JIM LEHRER: The debate's not over, Doris.
DORIS KEARNS GOODWIN: No, that's right, and I think that's why it's important, when something positive like this happens, if, indeed, it does work out, as we all
hope, that people are willing to speak out on behalf of the positive role of the U.N.. One of the problems in the last decade is you had this kind of talk against the U.N., and no one was speaking on the other side; there's nobody out there that's saying, I love the U.N., so I'm willing to say now as a wooly-headed old liberal, I like the U.N., I think it's a good thing.
Jeane Kirkpatrick: "We're not going to stop being Americans and the French aren't--God knows--the French aren't going to stop being French."
JIM LEHRER: As a wooly-headed conservative, what are you willing to say, Ambassador Kirkpatrick?
JEANE KIRKPATRICK: I'm willing to say that I think the secretary-general did a very good job, and that it was useful to have--is useful to have the possibility of such a secretary-general and undertaking such a function. I think, frankly, he's the first secretary-general I've seen in a while whom I think is probably up to it.
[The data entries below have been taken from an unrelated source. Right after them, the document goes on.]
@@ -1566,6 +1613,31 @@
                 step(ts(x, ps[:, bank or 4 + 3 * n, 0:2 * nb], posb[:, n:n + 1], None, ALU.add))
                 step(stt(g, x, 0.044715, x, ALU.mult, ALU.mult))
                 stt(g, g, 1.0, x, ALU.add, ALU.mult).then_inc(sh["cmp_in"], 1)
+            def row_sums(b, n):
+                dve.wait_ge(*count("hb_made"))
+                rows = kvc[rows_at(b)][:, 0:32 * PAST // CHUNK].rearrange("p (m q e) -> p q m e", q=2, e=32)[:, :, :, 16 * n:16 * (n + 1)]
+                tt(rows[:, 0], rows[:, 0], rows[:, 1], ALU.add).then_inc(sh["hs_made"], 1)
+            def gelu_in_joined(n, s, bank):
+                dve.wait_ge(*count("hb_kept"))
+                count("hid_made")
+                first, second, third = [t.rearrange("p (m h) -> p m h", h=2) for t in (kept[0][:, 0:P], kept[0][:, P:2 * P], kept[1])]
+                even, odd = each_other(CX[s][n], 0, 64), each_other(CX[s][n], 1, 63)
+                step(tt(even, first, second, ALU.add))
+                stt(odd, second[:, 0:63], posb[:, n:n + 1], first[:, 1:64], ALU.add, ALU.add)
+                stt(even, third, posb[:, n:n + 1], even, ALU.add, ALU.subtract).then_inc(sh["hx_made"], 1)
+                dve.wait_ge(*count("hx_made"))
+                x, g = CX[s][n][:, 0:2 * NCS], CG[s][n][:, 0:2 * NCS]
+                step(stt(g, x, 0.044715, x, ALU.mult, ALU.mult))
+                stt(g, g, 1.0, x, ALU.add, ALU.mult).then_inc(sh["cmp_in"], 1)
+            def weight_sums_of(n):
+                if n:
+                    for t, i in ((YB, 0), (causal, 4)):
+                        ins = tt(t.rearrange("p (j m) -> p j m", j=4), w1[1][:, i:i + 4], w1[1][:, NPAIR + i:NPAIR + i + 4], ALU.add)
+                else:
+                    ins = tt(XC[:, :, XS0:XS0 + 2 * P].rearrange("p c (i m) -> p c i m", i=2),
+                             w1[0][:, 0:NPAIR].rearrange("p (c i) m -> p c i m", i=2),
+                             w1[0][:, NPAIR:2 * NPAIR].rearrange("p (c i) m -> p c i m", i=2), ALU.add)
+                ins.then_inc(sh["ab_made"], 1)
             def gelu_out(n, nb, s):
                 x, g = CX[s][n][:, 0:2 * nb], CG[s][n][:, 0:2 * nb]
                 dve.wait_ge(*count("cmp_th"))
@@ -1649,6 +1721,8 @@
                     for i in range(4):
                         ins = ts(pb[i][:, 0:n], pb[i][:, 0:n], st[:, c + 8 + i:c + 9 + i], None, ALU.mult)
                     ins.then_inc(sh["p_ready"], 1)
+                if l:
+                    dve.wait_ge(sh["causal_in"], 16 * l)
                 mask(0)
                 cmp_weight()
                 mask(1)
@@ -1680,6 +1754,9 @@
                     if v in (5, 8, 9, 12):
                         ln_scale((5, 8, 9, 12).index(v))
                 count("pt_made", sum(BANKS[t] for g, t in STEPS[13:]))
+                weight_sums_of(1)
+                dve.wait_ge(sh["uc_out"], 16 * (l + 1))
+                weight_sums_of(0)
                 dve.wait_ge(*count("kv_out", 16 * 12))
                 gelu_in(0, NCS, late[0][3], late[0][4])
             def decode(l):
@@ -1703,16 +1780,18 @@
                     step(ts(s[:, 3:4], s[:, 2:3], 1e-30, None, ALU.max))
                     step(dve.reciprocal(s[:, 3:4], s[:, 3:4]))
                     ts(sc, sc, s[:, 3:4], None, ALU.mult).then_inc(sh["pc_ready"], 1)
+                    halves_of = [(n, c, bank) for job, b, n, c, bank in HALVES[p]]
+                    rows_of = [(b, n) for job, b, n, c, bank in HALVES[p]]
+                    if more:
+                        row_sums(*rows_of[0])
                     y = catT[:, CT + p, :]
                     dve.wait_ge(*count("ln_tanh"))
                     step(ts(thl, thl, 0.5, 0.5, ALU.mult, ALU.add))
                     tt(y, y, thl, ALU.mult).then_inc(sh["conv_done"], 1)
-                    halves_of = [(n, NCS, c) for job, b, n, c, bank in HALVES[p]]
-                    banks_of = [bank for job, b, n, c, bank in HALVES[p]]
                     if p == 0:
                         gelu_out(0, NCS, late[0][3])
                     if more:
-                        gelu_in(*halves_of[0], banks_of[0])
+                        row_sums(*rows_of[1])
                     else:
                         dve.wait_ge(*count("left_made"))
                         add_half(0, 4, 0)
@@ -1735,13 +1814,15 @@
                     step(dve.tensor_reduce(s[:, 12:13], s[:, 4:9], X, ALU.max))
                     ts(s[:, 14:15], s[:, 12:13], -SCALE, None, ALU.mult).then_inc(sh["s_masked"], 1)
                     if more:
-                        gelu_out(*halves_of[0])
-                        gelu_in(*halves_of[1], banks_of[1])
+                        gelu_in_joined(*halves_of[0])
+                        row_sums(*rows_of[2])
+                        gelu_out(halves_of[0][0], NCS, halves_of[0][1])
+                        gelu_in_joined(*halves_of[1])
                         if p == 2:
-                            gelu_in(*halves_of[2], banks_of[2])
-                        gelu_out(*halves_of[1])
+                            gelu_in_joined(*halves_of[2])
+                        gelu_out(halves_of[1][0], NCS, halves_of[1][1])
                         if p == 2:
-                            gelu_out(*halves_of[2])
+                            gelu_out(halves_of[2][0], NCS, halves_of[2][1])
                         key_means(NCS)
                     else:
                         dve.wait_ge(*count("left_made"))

JIM LEHRER: Was up to it. Yes. But you think it would be a mistake for the United States to say, okay, that's how we're going to solve all our diplomatic and international problems from now till the end of time is we're going to get the secretary-general to do it--
JEANE KIRKPATRICK: We're probably not going to solve any of our diplomatic and international problems that way. We're going to reach our own views about those problems, and we're going to consult with our allies and with each other, and you know, and with the secretary-general, if he wants to undertake a mission and mediate. But we're not going to stop being Americans and the French aren't--God knows--the French aren't going to stop being French, but--
JIM LEHRER: Yes, Haynes.
HAYNES JOHNSON: But, you know there's one more thing we haven't even
talked about. It was the willingness to use force on the part of the United States to back up that mission that the two worked together. You can't just send off the greatest peacemaker in the world perhaps, absent maybe FDR, it would have been Jesus, but you have to be able--in today's world, realism, you talk about practicality, the possibility of backing it up with force.
JIM LEHRER: And Kofi Annan said that himself more than once--
HAYNES JOHNSON: Yes.
JIM LEHRER: --when he got back and before he left. Okay. Well, thank you all very much. Ambassador Kirkpatrick, thank you for joining our regular three.